Mercoledì, 16 Giugno 2021
Cronaca

Bimbo di 3 anni morto per polmonite non diagnosticata, chiesti danni per oltre 800mila euro

Il piccolo Salvatore Ibrahim, figlio di un palmese e di una donna di origini marocchine, è deceduto dopo una serie di visite in studi medici. I genitori citano l'Asp e due sanitari del pronto soccorso dell'ospedale di Licata

L'ospedale San Giacomo d'Altotopasso di Licata

Le visite in un studio medico e in un ambulatorio e le terapie per la diagnosi di faringite. L'accesso in ospedale, con la stessa diagnosi, e la semplice prescrizione di alcuni farmaci. Infine il malore e la morte per una polmonite interstiziale. Per il decesso del povero Salvatore Ibrahim, figlio di un palmese e una marocchina, di soli 3 anni, avvenuto il 12 maggio del 2019, ci sarà adesso un processo civile.

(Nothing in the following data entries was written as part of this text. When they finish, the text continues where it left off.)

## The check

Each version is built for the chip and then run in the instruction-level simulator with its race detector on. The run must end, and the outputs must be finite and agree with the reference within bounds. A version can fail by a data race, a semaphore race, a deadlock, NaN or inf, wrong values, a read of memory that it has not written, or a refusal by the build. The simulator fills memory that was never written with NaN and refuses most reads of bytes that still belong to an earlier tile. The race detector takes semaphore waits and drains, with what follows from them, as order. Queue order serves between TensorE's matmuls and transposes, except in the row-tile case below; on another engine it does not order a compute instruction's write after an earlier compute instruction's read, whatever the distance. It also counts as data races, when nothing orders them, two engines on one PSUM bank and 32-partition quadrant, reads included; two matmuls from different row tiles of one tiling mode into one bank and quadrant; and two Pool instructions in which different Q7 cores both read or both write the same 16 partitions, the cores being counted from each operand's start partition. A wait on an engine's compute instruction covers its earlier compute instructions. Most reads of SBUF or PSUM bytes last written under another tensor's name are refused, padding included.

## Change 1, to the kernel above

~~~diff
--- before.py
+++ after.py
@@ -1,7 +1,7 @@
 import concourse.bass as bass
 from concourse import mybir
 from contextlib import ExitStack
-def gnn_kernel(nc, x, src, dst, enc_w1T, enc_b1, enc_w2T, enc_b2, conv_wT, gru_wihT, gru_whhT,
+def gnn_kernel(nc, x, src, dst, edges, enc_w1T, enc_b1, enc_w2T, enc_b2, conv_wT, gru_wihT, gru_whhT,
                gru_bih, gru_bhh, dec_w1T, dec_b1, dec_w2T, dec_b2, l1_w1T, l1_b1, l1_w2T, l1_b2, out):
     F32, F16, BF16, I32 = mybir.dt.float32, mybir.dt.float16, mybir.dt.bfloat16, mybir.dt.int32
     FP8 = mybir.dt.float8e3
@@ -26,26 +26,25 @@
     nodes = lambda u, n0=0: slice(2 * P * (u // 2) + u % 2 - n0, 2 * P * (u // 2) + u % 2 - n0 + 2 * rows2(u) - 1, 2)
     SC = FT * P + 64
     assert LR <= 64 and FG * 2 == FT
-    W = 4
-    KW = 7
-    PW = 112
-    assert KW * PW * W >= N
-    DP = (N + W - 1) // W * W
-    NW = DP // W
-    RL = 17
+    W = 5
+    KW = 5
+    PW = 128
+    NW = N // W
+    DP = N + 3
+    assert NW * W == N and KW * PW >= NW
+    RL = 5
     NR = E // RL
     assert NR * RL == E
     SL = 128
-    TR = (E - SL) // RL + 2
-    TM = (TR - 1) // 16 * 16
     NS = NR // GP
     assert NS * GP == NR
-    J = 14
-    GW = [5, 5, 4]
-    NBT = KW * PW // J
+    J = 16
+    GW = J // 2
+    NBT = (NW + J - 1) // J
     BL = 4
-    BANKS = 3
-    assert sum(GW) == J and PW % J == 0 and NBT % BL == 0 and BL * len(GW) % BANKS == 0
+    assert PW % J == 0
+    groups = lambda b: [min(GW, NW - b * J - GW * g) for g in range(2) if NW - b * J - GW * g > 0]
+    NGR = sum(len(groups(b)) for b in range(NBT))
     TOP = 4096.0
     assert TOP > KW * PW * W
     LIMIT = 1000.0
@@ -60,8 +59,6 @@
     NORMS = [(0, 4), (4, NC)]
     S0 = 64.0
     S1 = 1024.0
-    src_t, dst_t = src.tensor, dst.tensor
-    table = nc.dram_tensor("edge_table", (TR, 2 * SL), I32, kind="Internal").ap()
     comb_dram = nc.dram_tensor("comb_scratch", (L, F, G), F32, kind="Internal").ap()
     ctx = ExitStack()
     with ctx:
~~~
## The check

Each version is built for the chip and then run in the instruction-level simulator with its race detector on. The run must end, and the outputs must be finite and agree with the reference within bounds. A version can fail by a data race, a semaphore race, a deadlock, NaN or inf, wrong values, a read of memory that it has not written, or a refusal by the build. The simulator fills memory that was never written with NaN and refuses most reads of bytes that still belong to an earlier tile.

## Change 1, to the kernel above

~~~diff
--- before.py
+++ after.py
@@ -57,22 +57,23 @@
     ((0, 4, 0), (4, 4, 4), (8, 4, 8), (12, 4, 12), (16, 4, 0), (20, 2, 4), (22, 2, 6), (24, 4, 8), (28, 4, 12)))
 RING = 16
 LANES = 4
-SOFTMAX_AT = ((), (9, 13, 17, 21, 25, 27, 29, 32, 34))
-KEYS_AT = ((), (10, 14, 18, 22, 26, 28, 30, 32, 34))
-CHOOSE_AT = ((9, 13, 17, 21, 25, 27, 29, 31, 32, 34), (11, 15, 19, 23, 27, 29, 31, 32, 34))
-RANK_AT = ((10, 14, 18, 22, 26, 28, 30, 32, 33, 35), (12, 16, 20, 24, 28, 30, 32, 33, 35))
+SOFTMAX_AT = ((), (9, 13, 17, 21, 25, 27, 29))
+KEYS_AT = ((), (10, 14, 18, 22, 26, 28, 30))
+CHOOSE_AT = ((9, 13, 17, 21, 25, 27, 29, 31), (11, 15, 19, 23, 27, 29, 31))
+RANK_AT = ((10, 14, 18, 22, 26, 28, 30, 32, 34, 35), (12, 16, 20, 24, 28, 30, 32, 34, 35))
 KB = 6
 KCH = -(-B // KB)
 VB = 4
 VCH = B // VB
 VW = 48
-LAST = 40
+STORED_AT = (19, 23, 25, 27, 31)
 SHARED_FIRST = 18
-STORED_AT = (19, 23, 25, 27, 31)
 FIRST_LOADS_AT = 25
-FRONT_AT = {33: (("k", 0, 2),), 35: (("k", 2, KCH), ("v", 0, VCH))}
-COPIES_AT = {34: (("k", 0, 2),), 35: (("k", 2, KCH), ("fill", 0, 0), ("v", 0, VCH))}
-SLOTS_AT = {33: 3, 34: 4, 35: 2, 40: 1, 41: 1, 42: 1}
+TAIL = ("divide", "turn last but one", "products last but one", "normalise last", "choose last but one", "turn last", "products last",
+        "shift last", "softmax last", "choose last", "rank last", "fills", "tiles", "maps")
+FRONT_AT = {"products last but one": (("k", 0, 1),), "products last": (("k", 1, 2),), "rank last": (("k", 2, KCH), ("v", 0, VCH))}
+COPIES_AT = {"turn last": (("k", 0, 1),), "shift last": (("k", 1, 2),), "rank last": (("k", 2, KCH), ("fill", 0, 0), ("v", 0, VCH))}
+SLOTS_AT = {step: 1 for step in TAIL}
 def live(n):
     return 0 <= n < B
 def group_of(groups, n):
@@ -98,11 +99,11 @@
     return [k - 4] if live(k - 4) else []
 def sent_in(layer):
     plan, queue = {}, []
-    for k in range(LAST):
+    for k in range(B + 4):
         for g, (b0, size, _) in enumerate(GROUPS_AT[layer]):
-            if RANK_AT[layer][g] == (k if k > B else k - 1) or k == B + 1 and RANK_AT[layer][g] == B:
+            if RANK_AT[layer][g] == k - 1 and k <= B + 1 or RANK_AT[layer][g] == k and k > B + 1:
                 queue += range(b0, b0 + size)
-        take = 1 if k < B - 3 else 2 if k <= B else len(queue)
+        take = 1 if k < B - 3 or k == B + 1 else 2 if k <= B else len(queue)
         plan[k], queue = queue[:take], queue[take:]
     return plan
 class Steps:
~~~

I genitori hanno chiesto al tribunale il risarcimento dei danni all'Azienda sanitaria provinciale e a due medici del pronto soccorso dell'ospedale San Giacomo d'Altopasso di Licata che visitarono il piccolo. I loro legali - gli avvocati Alfonso Neri, Salvatore Pennica e Rosario Ninfosì - hanno chiesto una somma complessiva di poco meno di 808.000 euro per loro e per gli altri tre figli minori.

Il piccolo, secondo la ricostruzione dei fatti, ha iniziato ad accusare i primi sintomi della malattia nei primi giorni del 2019. Fra gennaio e maggio è stato più volte visitato, sempre secondo la ricostruzione formulata dai genitori nell'atto con cui citano l'Asp e i sanitari, in un ambulatorio privato. 

La diagnosi del pediatra era sempre quella di infiammazione acuta della faringe. La terapia con antibiotici e cortisone, però, risultava inefficace. L'11 maggio, quindi, la decisione dei genitori di portare il piccolo all'ospedale di Licata. Anche in quel caso veniva diagnosticata una faringite e il bimbo veniva dimesso dopo la prescrizione di alcuni farmaci. L'indomani il decesso.

I genitori, adesso, puntano l'indice sulla condotta dei medici del pronto soccorso che non avrebbero prescritto esami ematochimici nè una radiografia del torace che, a loro dire, avrebbe consentito di diagnosticare e tamponare la grave polmonite in atto. Sulla vicenda la Procura della Repubblica, sulla base di un esposto degli stessi genitori, aveva aperto un fascicolo che, in seguito, è stato archiviato.